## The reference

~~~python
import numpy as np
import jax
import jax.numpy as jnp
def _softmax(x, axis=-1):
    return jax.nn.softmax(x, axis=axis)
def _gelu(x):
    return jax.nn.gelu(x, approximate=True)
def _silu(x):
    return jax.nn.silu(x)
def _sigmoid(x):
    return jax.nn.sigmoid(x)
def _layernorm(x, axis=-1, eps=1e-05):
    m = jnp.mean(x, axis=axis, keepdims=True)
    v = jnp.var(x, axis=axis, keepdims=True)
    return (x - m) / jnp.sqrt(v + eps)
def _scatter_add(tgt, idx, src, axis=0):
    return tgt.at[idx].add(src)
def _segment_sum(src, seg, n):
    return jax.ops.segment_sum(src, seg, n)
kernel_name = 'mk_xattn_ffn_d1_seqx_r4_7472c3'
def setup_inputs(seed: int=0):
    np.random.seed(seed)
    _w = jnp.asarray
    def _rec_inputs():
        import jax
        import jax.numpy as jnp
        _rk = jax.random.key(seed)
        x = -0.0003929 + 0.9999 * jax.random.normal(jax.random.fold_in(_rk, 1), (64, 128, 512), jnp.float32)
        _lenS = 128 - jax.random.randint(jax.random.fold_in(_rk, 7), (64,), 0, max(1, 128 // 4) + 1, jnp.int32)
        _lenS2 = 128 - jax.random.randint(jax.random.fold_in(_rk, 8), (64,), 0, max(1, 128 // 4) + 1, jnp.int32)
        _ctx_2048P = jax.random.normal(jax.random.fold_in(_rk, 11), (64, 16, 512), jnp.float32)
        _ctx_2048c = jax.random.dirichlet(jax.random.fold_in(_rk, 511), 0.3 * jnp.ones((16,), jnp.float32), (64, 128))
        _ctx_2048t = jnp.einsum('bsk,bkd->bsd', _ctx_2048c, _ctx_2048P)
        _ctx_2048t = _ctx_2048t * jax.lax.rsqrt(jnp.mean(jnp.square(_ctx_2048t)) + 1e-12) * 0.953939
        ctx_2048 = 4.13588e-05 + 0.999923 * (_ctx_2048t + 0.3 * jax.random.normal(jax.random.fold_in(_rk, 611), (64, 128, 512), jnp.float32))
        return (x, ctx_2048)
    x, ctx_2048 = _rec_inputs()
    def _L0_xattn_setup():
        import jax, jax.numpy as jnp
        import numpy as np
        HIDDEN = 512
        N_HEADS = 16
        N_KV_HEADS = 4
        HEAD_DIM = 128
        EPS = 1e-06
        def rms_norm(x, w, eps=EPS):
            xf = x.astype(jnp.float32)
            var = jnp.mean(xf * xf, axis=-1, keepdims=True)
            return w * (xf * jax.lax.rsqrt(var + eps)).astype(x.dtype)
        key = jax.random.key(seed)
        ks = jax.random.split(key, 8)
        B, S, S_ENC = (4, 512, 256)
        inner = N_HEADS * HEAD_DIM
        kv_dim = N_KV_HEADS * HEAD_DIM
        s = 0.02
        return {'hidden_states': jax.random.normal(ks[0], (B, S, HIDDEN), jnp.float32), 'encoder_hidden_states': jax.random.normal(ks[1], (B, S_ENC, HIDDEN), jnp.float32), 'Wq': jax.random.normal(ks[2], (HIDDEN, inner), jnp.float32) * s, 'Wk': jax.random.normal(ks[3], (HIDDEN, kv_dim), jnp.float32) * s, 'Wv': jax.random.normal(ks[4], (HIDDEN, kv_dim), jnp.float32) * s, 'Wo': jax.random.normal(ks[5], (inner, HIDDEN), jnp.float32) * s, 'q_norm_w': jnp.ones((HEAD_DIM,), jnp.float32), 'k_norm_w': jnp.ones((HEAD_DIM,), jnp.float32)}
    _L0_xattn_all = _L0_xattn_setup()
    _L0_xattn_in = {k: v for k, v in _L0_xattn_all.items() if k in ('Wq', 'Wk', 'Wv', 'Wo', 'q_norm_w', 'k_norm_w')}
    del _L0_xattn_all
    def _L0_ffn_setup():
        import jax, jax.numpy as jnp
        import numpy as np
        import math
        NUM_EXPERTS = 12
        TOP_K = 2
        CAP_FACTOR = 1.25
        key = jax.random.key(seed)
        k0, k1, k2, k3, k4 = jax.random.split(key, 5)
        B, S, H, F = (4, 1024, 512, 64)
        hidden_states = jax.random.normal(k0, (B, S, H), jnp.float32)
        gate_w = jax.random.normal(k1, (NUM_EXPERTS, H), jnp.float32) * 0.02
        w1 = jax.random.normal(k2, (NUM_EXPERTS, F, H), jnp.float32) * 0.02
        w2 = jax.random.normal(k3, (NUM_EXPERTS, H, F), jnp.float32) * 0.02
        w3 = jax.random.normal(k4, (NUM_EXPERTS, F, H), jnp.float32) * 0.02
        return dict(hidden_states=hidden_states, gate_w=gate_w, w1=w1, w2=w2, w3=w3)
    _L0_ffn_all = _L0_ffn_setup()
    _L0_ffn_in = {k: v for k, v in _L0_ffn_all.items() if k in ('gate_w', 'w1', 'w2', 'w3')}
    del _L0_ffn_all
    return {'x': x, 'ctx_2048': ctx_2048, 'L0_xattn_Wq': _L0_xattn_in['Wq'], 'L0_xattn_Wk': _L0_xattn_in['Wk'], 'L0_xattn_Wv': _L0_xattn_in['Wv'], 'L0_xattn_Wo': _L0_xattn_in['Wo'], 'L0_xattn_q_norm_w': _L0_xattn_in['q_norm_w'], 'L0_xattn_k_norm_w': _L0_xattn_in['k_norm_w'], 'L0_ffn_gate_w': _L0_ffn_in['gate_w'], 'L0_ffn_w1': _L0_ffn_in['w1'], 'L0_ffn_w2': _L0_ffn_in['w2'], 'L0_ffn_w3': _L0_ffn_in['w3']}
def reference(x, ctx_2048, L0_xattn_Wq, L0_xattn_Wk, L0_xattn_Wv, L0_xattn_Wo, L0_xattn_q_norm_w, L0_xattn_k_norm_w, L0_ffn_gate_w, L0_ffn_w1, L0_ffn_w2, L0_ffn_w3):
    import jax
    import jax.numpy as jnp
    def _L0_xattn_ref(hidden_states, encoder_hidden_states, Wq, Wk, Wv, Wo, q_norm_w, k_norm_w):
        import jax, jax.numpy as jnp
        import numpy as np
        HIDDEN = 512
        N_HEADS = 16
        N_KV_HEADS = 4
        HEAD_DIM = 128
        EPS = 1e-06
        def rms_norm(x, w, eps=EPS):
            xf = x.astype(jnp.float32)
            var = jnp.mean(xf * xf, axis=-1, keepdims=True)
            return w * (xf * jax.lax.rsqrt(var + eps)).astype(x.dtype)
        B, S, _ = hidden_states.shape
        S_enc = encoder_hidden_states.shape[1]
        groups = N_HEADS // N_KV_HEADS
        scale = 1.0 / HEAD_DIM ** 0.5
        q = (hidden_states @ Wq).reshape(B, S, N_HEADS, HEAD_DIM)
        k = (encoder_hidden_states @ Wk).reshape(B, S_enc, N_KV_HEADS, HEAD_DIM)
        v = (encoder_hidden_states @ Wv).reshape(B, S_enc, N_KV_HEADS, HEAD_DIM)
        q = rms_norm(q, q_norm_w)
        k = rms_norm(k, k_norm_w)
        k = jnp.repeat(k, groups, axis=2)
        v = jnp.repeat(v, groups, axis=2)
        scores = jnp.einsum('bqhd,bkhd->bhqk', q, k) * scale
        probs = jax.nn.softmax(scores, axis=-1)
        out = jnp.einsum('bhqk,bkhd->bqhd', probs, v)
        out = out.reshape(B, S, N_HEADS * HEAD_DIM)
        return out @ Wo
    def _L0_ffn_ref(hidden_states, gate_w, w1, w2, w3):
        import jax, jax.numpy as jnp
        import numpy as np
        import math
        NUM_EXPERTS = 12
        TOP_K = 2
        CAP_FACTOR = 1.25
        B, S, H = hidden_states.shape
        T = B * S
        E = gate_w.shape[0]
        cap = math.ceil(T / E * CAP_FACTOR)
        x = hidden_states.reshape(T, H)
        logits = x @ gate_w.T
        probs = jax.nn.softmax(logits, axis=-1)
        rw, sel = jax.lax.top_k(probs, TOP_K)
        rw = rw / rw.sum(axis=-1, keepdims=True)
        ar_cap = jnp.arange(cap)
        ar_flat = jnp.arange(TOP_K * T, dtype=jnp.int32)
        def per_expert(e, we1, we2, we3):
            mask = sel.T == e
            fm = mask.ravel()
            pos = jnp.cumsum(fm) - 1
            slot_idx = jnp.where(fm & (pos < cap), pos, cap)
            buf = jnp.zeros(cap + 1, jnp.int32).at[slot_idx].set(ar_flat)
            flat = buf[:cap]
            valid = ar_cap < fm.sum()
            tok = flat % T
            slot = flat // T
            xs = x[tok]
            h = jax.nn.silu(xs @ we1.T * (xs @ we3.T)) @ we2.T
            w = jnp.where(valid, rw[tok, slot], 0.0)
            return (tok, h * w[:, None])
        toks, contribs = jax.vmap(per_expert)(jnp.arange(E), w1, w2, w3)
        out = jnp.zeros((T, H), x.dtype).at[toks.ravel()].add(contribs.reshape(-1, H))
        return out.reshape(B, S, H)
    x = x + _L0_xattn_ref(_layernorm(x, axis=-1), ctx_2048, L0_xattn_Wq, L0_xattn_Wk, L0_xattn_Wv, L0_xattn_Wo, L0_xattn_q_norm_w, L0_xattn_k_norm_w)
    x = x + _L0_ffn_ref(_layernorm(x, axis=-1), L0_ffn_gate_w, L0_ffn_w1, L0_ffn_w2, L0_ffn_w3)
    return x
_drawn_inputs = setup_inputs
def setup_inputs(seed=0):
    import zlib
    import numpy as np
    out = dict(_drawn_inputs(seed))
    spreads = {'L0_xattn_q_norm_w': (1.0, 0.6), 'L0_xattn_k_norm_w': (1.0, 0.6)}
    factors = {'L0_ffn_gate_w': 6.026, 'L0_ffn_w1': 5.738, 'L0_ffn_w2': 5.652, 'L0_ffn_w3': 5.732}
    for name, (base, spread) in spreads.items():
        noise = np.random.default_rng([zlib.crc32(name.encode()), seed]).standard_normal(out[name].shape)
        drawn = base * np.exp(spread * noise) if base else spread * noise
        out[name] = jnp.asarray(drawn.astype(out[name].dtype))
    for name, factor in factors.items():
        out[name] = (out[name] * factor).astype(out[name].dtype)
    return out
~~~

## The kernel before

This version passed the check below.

********

__Brief__:
Count the lines above that contain "contribs", and give only the number.

__Answer to the problem__:
2